Au milieu de ces avertissements, de nombreux soldats ont pris part à ces violences en portant des uniformes militaires et en utilisant les armes distribuées par l’État. Certains le font pendant leurs vacances mais de nombreux colons servent dans les brigades de «Défense territoriale», basées en Cisjordanie, et ont été observés en train de participer à des attaques contre des Palestiniens.

Le magazine britannique affirme que les colons sont devenus une partie importante de l’armée israélienne. À l’Académie Benny David qui est la première académie militaire préparatoire créée dans la colonie d’Eli en 1988 et qui dispense une formation militaire et religieuse, des milliers d’étudiants ont rejoint l’armée israélienne et un certain nombre de ses diplômés ont travaillé comme conseillers militaires de Benjamin Netanyahu.
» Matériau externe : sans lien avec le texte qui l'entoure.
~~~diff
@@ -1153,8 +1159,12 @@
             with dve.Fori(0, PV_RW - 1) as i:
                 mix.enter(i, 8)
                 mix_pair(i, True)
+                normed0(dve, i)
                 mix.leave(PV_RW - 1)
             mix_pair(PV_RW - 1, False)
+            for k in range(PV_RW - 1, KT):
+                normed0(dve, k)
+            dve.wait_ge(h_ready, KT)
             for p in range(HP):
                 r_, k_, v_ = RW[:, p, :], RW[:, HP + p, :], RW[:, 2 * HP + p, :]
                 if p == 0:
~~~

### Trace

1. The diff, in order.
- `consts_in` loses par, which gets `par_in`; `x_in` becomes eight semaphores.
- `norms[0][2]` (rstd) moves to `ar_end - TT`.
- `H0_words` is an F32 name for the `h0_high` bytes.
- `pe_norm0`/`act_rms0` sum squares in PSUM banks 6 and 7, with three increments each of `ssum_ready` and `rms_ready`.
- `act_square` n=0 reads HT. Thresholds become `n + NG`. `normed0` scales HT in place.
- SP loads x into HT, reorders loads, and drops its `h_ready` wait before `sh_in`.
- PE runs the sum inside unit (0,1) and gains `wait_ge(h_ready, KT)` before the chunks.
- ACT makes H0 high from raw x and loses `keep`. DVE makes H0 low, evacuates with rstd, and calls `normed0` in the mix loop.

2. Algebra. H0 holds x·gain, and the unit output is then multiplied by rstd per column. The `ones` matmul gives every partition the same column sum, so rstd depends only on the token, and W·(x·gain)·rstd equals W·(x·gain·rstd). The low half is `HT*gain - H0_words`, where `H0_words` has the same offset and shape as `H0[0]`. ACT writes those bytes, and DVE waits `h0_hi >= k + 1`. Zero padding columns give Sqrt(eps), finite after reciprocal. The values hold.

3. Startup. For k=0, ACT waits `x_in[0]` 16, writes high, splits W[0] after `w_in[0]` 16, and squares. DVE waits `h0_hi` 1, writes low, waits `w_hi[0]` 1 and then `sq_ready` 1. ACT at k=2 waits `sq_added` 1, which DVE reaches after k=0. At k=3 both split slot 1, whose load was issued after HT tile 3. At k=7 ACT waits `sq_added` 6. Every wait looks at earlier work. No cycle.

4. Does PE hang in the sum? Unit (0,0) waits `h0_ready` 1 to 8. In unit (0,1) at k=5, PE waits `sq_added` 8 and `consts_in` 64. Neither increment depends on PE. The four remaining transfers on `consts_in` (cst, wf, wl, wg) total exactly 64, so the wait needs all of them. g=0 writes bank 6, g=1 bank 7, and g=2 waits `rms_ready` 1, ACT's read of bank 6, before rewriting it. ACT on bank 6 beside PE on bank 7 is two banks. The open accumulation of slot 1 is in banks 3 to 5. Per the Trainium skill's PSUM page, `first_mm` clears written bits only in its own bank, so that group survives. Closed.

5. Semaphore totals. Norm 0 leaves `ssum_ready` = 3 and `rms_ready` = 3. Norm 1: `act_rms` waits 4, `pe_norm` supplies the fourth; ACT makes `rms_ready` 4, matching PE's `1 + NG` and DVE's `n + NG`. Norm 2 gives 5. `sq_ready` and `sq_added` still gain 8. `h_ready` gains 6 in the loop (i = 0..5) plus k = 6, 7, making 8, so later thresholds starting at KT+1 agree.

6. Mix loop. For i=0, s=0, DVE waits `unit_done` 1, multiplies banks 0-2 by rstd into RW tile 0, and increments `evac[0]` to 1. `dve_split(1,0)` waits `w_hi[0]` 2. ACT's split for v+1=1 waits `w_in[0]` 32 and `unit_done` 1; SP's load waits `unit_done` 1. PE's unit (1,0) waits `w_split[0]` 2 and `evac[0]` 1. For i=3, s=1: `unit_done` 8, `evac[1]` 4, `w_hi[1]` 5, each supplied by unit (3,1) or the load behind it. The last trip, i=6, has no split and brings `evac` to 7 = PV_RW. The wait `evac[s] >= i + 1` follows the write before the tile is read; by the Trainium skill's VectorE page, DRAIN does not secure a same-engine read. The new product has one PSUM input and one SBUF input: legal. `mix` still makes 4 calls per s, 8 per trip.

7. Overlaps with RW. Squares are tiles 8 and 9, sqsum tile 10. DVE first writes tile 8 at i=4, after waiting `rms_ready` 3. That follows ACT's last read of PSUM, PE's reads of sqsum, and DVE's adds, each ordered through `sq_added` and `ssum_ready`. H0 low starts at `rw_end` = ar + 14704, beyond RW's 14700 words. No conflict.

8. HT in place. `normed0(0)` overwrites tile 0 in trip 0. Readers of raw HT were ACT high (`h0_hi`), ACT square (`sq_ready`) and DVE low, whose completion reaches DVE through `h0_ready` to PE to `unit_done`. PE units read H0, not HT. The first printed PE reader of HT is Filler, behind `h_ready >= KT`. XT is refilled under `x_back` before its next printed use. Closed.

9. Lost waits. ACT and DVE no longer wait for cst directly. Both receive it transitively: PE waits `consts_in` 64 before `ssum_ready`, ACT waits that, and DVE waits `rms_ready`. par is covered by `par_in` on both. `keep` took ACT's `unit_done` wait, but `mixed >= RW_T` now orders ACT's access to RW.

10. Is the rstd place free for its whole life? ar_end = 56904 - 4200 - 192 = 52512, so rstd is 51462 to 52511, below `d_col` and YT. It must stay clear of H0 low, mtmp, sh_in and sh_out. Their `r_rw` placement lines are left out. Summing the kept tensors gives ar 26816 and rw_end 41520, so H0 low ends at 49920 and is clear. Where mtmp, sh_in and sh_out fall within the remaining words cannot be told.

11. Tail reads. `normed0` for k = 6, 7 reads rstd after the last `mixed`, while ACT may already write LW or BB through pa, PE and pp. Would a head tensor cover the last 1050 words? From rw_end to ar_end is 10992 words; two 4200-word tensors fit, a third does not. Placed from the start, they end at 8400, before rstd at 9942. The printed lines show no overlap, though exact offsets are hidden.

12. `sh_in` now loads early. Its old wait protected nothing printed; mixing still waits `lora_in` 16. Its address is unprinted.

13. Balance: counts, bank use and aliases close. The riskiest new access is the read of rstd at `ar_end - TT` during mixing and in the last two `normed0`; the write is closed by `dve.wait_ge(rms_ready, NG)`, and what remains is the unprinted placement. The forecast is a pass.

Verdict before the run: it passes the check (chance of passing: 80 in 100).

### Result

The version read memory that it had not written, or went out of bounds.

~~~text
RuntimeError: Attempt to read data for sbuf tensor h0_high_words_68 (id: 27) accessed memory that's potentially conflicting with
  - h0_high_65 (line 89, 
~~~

Les colons de Cisjordanie ne représentent que 5% de la population israélienne mais ils sont largement représentés dans les unités de combat de l’armée israélienne et gravissent progressivement les échelons. Le nouveau général du commandement central a vécu enfant dans une colonie et a étudié à l’Académie Eli. En tant qu’officier de l’armée, Ron Schapsberg a retracé l’emprise des sionistes religieux sur l’armée et a déclaré: «Ils sont bien éduqués, motivés par l’idéologie et la force mentale et planifient une révolution tranquille.»

The Econmist estime que les colons sont en train de changer le caractère laïc de l’une des armées les plus puissantes du Moyen-Orient. Cela peut être vu dans la guerre à Gaza où de nombreuses unités prient avant de partir au combat et où les soldats décorent leurs uniformes de combat avec des slogans représentant l’ancien temple juif de Jérusalem ou le terme «Sauveur».